■ **Collection entries**
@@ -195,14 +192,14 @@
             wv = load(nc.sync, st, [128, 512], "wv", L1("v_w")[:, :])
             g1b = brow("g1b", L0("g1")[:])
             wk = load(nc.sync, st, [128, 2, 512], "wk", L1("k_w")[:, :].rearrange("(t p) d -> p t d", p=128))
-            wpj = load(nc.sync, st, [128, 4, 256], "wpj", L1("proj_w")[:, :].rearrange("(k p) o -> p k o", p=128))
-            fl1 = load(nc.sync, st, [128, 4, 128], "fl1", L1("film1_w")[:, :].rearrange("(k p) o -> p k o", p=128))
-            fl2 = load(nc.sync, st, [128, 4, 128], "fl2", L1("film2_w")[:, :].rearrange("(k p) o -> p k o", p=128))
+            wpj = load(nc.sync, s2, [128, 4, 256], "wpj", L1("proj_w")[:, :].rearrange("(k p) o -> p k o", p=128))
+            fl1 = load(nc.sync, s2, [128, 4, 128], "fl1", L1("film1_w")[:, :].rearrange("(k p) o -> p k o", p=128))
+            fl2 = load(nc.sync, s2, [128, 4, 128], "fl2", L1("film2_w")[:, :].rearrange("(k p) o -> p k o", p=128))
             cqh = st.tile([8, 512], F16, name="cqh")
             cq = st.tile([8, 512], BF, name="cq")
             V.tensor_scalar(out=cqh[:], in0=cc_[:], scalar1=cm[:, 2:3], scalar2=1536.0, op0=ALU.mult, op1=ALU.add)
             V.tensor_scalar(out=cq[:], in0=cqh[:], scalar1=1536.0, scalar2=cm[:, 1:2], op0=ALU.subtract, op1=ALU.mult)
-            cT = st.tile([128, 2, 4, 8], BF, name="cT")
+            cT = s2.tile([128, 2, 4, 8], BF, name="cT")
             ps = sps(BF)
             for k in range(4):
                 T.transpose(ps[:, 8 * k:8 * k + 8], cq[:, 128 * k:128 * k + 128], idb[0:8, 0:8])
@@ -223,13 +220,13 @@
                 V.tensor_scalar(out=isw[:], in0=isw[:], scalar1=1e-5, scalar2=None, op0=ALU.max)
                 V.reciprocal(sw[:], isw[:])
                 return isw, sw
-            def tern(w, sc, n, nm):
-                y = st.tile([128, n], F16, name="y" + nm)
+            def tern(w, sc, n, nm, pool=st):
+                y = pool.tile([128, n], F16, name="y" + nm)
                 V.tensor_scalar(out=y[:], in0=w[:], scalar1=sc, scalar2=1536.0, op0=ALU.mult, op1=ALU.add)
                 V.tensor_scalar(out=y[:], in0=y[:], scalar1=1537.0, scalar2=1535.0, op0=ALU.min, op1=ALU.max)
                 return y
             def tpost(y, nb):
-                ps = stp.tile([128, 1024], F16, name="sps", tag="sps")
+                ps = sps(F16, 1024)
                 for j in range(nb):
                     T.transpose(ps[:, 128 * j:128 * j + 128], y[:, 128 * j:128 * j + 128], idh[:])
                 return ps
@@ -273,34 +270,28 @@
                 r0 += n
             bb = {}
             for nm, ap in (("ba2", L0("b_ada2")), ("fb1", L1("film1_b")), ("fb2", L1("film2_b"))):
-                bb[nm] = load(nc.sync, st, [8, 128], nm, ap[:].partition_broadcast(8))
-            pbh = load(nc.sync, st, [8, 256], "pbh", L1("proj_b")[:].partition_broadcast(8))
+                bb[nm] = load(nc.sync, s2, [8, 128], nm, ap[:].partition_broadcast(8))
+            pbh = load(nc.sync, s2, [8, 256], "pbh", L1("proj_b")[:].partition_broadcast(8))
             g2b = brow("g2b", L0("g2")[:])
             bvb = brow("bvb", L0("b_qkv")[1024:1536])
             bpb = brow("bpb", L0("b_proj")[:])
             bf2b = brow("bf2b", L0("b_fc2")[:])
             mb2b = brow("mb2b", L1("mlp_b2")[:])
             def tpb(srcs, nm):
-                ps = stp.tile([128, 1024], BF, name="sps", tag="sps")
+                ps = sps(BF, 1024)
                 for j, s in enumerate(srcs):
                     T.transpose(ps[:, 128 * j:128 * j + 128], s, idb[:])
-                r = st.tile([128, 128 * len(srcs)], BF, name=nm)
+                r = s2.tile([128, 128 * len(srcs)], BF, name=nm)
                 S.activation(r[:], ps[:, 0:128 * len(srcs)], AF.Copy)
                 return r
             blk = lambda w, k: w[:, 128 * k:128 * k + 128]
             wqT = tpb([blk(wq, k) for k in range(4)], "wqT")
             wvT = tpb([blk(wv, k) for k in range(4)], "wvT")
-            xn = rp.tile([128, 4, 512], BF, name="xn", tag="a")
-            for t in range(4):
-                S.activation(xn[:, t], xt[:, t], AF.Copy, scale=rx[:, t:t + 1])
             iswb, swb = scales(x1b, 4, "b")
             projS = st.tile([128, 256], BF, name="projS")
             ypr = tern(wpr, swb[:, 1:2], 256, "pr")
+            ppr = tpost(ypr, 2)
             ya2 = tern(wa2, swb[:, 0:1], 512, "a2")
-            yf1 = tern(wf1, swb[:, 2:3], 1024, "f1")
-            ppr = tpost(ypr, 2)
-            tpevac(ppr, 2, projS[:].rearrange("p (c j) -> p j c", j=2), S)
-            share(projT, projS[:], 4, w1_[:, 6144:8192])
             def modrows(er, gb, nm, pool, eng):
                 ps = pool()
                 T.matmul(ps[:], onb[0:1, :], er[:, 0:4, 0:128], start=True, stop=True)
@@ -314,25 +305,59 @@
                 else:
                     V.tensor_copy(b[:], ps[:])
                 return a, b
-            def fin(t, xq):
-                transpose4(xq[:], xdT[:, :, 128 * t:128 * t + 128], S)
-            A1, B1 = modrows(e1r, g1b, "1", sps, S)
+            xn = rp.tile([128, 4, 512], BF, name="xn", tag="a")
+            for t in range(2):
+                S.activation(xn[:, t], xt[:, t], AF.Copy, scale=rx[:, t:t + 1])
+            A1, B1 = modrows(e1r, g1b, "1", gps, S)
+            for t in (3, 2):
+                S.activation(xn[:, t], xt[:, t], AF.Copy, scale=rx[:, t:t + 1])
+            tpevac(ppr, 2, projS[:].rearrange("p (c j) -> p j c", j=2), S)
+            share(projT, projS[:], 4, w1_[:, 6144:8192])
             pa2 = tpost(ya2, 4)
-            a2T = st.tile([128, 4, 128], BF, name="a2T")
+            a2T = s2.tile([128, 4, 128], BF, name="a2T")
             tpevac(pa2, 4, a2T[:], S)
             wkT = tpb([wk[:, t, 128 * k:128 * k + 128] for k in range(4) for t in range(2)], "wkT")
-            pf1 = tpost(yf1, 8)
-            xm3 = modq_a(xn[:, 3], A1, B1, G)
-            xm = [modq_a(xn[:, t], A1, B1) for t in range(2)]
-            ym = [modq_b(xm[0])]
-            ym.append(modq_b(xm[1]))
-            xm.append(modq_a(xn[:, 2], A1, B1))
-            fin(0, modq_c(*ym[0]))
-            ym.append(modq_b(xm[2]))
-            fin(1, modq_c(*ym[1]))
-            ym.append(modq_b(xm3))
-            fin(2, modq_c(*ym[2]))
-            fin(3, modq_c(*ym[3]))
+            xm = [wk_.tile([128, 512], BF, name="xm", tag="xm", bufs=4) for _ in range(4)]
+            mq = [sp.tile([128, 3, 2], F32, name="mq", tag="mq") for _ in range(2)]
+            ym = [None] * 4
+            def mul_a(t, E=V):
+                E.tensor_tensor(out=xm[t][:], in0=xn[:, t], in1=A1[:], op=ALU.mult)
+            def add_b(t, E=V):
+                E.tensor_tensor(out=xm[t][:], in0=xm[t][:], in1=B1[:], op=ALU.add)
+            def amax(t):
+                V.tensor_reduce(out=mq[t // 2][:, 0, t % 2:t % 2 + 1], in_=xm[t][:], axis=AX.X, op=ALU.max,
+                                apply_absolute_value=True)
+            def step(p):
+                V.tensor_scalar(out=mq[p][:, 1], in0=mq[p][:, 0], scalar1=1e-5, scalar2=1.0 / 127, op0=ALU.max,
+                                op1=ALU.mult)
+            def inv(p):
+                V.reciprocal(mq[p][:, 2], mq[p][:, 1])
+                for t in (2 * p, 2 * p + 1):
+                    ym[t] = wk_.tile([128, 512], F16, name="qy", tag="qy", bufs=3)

■ **TASK**
How many lines of the records contain the word "True"? Reply with the number and nothing else.

■ **ANSWER SECTION**
2